Market Briefing For Monday, May 8 '23

A myriad of perspectives - about how to interpret the Fed hike days ago and Friday's Jobs numbers. Well, they are all likely containing kernels of validity of course; but none will clearly delineate the road ahead; other than perhaps just saying the Fed won't pivot to cutting yet; but we should have a rate 'plateau'.

Although the rest will indeed be data-dependent; there are a couple aspects worth nothing. One is the 'birth-death' ratio; which I discussed (in video 2) that created an aberration in the data, which might entirely offset the 'so-called hot' jobs number, which wasn't so hot when you made that appropriate adjustment (and this matters). It matters because although I'm unaware if any financial or other media noticed that; but the Fed's own staff surely did; and they know its meaning is so dire as a superficial 'higher for longer' rate trend interpretation.

So that 'model' adjusts number in such a way that the Fed can 'pass' on hikes at the next FOMC meeting; and also tells you job losses are lagging data that suggests things will slowdown even if the Fed does nothing more near-term.

The other perspective might be something I've hinted at lately; but becomes a clearer omen today: the prospect of the 'war' ending or at least a ceasefire. As Ukraine gathers major forces (including over 200 modern battle tanks) for the long-awaited Spring Offensive against Russian occupiers; aggressors blinked.

There is friction between the Wagner mercenaries and the Russian Army; most of which have no idea why this Putin war continues. Now would really be a perfect time to end it; prevent needless more killing and avoid fighting when things dry up (that's now) and become a 'tank killing field'. Crossed my mind that Russians (either regular Army or the mercenaries) sent those two drones to attack the Kremlin, since no drone flying from Ukraine has enough range.

In sum: the market absorbed the 'perceived' Jobs number very well, and we finish the week with traction held by Indexes, while S&P is still in our 'range'.

I'm not envisioning 'peace in our times'; nor any palliative to Putin's terror; but if the mercenaries 'do' withdraw; it could push forward negotiations.

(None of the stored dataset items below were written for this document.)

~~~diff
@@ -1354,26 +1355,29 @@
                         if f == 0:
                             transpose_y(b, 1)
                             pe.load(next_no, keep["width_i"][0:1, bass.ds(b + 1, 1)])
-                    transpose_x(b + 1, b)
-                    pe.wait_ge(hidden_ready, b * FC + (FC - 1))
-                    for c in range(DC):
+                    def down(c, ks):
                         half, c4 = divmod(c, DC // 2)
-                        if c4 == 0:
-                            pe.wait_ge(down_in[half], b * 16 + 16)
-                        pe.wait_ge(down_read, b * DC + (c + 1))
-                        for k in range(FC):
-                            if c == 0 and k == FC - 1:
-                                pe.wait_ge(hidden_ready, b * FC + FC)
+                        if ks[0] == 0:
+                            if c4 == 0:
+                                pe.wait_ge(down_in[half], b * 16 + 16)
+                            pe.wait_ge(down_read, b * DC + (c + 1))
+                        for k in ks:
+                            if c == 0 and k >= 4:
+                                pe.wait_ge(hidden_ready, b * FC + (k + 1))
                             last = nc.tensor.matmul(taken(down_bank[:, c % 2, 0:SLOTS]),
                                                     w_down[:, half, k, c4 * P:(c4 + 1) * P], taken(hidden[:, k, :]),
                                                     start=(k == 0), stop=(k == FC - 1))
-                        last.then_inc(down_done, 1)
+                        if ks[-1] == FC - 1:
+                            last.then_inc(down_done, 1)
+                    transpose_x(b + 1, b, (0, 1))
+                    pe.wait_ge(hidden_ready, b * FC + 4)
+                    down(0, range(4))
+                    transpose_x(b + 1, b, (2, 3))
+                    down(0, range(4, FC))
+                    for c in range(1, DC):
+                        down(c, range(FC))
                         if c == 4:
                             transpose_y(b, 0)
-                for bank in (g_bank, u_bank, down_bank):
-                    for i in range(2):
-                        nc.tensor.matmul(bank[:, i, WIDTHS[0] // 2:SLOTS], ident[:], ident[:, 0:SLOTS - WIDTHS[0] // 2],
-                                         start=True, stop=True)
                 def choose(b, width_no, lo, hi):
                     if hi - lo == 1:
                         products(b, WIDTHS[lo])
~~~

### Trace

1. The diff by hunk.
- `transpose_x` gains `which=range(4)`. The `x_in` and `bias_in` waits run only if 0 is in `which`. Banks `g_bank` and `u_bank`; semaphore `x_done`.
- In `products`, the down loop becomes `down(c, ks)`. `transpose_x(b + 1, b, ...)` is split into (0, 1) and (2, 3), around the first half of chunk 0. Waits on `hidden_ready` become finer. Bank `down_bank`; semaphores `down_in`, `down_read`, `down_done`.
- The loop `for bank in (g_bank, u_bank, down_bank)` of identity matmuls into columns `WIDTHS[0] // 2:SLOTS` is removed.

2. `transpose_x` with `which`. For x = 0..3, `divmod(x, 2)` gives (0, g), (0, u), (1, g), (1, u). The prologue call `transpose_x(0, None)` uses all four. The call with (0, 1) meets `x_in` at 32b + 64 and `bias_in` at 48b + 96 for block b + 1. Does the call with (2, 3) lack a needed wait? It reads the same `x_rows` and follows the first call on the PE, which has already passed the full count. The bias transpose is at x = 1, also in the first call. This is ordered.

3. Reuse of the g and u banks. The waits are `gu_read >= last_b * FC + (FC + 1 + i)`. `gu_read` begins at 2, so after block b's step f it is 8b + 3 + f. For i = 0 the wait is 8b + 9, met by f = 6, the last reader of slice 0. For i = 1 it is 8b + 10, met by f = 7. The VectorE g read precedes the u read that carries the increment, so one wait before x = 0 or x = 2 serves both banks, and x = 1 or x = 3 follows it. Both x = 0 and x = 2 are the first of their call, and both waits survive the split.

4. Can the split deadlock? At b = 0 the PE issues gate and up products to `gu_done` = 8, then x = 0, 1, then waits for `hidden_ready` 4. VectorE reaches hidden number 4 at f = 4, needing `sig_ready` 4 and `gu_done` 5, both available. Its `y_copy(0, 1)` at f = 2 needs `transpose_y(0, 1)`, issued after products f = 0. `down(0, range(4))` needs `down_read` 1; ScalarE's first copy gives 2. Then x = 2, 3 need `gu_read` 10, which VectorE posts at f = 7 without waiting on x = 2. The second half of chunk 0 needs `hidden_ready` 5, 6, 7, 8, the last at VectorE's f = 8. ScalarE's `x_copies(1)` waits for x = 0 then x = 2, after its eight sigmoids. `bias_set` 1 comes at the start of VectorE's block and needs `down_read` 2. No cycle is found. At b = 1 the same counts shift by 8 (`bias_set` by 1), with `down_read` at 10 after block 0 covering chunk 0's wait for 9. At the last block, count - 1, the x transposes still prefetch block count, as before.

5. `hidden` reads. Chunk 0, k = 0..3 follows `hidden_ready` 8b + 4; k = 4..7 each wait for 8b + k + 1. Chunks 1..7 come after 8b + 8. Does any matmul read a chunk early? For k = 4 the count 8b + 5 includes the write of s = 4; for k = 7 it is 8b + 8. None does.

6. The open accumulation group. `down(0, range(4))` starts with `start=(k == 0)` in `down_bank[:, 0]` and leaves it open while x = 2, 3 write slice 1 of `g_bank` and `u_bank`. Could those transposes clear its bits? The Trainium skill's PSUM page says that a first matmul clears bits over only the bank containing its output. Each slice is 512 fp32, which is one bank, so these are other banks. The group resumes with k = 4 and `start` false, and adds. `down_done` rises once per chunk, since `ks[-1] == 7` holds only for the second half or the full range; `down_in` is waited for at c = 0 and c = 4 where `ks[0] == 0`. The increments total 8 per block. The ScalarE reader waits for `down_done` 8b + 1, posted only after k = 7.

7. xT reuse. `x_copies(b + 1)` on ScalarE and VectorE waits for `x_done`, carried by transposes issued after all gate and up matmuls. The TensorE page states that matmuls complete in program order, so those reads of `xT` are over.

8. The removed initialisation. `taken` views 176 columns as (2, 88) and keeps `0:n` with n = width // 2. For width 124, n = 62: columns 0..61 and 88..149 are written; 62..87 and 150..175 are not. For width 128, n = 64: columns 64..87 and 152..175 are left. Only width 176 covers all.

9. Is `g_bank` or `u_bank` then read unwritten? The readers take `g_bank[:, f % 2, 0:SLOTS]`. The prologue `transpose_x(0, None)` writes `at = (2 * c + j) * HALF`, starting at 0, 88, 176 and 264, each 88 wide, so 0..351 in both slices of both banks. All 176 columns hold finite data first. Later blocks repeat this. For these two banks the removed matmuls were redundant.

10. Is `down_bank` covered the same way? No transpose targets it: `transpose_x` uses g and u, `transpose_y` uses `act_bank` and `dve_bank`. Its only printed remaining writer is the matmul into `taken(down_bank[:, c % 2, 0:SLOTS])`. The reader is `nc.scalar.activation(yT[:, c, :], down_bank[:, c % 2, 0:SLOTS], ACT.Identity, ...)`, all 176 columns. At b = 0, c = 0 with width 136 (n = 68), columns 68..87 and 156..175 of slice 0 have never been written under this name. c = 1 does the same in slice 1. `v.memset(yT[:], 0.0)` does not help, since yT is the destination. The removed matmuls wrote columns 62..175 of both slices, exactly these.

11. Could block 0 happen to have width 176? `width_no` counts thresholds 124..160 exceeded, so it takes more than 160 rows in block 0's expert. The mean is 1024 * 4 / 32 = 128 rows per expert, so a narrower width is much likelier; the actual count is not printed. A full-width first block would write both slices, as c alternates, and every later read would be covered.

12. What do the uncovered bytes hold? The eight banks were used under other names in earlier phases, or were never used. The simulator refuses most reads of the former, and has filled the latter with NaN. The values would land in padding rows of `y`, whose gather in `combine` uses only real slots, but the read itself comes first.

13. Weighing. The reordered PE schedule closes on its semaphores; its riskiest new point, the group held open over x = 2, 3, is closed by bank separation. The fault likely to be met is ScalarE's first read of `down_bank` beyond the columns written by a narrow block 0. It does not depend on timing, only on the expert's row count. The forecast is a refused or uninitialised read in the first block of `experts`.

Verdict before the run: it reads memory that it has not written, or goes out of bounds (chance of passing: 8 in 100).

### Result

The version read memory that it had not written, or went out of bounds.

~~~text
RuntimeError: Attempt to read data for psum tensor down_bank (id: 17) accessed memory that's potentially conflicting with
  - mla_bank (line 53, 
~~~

Putin sure will try to hold onto Crimea (historical relationship to Russia clearer than all of Ukraine, with much of Western Ukraine originally part of Austria-Hungary and even Poland... this is all pre-World War 1 border and war disputes); but there might be enough flexibility to negotiate (readily in-case Putin's promptly gone).

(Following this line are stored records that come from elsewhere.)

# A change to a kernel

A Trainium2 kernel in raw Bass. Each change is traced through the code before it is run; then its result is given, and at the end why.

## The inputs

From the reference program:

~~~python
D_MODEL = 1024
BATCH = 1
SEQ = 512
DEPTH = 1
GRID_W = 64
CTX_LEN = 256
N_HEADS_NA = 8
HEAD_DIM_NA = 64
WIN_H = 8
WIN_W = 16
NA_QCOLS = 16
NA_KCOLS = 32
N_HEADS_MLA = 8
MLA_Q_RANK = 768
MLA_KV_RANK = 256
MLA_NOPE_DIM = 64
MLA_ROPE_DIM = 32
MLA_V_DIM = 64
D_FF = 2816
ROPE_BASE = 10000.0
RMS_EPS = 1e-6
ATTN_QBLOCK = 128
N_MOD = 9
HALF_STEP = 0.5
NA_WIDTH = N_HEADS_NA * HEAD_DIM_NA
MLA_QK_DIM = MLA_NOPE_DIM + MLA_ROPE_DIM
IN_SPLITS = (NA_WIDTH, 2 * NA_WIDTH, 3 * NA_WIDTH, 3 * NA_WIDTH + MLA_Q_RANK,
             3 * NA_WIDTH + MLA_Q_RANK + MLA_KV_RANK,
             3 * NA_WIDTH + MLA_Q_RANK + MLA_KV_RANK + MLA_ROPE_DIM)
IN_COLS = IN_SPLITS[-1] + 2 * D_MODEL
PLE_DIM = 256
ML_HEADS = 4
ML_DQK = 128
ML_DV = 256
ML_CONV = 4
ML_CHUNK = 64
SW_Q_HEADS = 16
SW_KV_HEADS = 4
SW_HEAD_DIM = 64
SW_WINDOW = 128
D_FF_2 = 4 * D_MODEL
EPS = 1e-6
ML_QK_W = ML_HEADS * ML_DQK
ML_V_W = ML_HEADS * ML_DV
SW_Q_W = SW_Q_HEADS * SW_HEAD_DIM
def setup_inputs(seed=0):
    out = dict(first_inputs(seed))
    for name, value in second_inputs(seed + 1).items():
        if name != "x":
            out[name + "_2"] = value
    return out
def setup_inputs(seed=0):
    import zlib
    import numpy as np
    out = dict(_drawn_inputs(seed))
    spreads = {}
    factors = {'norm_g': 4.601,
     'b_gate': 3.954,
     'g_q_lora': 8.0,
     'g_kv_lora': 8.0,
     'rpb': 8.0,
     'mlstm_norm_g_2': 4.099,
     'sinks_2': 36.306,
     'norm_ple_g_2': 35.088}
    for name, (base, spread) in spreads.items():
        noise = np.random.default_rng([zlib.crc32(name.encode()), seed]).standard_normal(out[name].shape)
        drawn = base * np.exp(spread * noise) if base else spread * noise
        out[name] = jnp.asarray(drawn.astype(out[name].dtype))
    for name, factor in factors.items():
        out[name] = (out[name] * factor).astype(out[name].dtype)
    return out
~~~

Aside that (which would be a big market relief), inflation is systemic and most folks don't realize that 'even if' you got inflation down to 2% (you won't); that's not combating inflation as much as just slowing the pace of price increases. If however, the Jobs numbers stay reasonable (again they are not 'really' hot) it is still a bifurcated country to some degree; those invested 'for inflation' are in decent shape (residential housing went up) while those fighting stocks with all the short-selling, are more likely to get crushed if they stay persistently bears.

Yes there can still be roller-coaster action this month as outlined; and it's quite incredible how S&P swings within the ~4000-4200 trading range (aggressive neutrality as I called it) without a real macro resolution. Not an exciting pattern forecast (neutral but volatile within the range); but it's been a proper analysis. I suspect we have more of the same in the week ahead; more upside 'in-case' there's movement toward a cessation of hostilities in Ukraine. Maybe anyway.

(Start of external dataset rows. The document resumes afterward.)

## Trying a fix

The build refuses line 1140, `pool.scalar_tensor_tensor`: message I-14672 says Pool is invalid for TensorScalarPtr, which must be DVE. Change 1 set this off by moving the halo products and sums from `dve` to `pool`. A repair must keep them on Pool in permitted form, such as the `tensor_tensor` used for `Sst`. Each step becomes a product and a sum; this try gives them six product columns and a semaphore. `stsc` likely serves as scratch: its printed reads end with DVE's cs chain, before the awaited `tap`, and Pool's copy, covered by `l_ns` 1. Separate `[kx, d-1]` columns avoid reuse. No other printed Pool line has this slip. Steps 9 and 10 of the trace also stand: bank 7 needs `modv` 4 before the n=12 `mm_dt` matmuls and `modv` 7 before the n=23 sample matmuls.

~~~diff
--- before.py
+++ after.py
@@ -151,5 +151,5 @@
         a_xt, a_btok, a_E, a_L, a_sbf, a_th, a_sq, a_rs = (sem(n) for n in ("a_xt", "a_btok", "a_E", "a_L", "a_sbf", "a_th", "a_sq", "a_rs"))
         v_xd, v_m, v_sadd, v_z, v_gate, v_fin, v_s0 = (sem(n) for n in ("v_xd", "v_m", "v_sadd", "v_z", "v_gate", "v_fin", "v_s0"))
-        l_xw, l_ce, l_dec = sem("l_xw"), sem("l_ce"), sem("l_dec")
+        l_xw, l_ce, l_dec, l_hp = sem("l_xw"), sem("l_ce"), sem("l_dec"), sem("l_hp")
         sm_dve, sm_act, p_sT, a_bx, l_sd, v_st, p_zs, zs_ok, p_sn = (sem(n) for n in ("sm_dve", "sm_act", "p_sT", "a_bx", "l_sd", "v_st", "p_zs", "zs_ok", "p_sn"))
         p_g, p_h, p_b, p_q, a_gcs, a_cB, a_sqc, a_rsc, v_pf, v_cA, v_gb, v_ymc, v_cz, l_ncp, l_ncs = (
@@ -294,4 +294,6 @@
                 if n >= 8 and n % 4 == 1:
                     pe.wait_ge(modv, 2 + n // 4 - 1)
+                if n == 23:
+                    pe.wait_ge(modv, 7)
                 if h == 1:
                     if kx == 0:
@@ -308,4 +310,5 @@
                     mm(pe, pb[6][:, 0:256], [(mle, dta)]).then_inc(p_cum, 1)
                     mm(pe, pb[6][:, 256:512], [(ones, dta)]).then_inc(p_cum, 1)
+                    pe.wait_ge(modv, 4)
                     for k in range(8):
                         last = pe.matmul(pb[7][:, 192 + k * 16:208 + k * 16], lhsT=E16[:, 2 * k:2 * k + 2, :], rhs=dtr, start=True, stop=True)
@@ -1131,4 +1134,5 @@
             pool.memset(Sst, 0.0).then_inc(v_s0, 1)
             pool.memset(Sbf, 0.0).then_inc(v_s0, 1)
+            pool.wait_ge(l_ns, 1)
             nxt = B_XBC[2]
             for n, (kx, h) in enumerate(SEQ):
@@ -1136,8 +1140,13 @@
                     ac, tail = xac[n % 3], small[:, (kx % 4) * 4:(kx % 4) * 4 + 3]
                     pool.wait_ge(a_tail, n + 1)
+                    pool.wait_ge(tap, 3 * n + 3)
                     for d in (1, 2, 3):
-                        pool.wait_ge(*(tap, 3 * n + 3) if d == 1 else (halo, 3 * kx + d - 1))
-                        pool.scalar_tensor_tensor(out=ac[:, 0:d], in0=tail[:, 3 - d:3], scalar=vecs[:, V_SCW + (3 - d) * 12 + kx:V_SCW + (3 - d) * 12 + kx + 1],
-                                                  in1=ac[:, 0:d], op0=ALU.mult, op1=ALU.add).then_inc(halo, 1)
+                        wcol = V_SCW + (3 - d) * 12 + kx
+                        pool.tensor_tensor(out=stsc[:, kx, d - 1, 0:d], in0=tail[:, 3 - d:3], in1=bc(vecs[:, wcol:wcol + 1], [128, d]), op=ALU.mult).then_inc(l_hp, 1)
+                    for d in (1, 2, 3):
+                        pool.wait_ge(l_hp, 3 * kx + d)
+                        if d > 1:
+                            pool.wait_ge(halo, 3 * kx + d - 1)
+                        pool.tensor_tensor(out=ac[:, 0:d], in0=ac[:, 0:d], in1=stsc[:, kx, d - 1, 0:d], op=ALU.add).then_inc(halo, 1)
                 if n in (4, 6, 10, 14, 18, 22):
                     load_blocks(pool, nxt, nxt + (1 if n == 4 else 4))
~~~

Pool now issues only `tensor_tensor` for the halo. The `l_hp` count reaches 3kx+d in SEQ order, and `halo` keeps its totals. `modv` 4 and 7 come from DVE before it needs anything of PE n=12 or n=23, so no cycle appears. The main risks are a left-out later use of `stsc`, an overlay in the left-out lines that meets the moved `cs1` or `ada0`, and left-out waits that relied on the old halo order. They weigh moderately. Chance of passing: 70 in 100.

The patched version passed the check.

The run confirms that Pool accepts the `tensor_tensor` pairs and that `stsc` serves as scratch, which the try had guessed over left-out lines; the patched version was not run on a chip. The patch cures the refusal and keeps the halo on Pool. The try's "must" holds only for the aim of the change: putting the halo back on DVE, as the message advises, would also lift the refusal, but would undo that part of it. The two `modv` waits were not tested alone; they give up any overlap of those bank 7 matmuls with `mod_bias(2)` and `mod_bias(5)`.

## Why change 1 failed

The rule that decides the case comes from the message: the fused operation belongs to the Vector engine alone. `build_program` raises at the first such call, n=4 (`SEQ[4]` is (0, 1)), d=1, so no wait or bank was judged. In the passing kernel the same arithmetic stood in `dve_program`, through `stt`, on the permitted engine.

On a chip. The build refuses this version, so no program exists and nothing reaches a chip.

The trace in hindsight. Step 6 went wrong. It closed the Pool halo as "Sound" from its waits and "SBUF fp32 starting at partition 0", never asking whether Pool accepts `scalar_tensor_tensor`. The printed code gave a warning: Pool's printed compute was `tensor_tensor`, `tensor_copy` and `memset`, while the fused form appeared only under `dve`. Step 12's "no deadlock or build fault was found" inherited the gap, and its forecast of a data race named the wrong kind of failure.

Overall bank deposits declined this week (reported after the Close; but much of that was slippage from foreign sources); we have CPI as key next week; as well as some earnings reports for Q1 at the tail-end of the reporting season. I won't be surprised if the first POTUS/Congressional leader meeting on Wed. is not able to finalize anything; then we shakeout; but they agree thereafter. It is impossible to handicap; but I doubt the Speaker will submit too readily.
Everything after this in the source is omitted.